Wangfujing group, Feng Sheng holding chairman Ji Changqun and Tao Wenni chairman Tao Wenni subscribed for no less than 120 million Hong Kong dollars, HK $120 million and 50 million Hong Kong dollars.

When the median selling price was HK $2.7, the rights allotment amounted to HK $1 billion 480 million, and the fund raised by the company was used to pay for the acquisition of the "House of Fraser" price of the old department store brand in the United Kingdom, or to repay the existing bank interest bearing loans and general working capital.

However, in August 1st,

Thousands times

Since the recent decline in the market share of the company's shares is far below the level of HK $2.4 to HK $3, the company and its placing agents believe that the placing issue has become unworkable, so they agree to terminate the placing agreement.

After the termination of the rights issue, the takeover activities will end in the delay and abandonment.

In May of this year, the company reached an agreement with the Nanjing Xinjiekou department store Limited by Share Ltd (hereinafter referred to as "Nanjing new hundred") to acquire House of Fraser shareholding stake from the latter.

The acquisition of the company is divided into two parts: the purchase of House of Fraser 34% stake by 71 million 600 thousand pounds, and the subscription of House of Fraser by 70 million pounds for a total of 51% shares.

In the July 26th announcement, the company announced that it would delay the acquisition of House of Fraser, which was mainly due to a number of creditors' prosecution of the restructuring plan. Therefore, the company and its professional advisers need more extra time to implement the reorganization plan and the company's financial information, thereby postponing the paction.

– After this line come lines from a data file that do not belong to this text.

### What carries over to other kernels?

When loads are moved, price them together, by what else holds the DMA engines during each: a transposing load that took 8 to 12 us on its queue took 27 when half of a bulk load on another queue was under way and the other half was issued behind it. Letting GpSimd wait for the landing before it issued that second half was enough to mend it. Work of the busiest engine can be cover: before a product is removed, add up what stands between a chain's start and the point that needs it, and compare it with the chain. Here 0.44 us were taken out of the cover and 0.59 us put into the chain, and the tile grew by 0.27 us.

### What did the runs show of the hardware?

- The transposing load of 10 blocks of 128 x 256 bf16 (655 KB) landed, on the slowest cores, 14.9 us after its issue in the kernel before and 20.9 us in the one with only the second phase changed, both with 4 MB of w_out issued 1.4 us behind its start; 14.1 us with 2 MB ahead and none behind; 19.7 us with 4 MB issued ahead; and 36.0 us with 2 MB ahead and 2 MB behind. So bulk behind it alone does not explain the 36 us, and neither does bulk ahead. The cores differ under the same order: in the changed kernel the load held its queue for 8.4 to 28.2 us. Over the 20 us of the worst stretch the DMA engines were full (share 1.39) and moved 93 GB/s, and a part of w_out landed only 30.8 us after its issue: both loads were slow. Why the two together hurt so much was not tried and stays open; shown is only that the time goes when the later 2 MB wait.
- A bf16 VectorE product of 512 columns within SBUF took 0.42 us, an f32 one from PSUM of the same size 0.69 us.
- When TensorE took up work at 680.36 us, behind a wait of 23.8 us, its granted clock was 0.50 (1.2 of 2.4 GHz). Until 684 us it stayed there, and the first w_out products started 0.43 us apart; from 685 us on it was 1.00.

Then, in August 3rd, Nanjing announced the announcement of the new 100 billion shares. Due to the fall in the share price of the company, the company believed that the major asset restructuring at this stage is of great uncertainty. In order to safeguard the interests of all shareholders and the company, the parties concerned have carefully studied and proposed to terminate the heavy asset reorganization.

So far,

Thousands times

The acquisition plan failed.

As the saying goes, "evil never comes singly", after the acquisition delay, stop and termination of rights issue, the company's performance has also changed.

The August 1st semi annual announcement showed that the company's performance in the first half of 2018 is expected to turn from profit to loss, and it is expected to lose 20 million yuan in the first half of this year.

According to the announcement, the net loss was mainly attributable to the increase in the financial cost of the group, including the early redemption of convertible bonds and bills by the group and the appreciation of the US dollar against the renminbi.

Although the above reasons are explained, the decline of performance has become an inevitable fact.

current

Women's shoes industry

Most of them are in a recession, and their families are constantly changing or exploring new development ideas, but the effect is not very obvious, and most of them are not profitable.

BELLE's delisting and Daphne's losses in successive years, and the recent operation and management of the company are not smooth.

As of press release, the response has not yet been answered.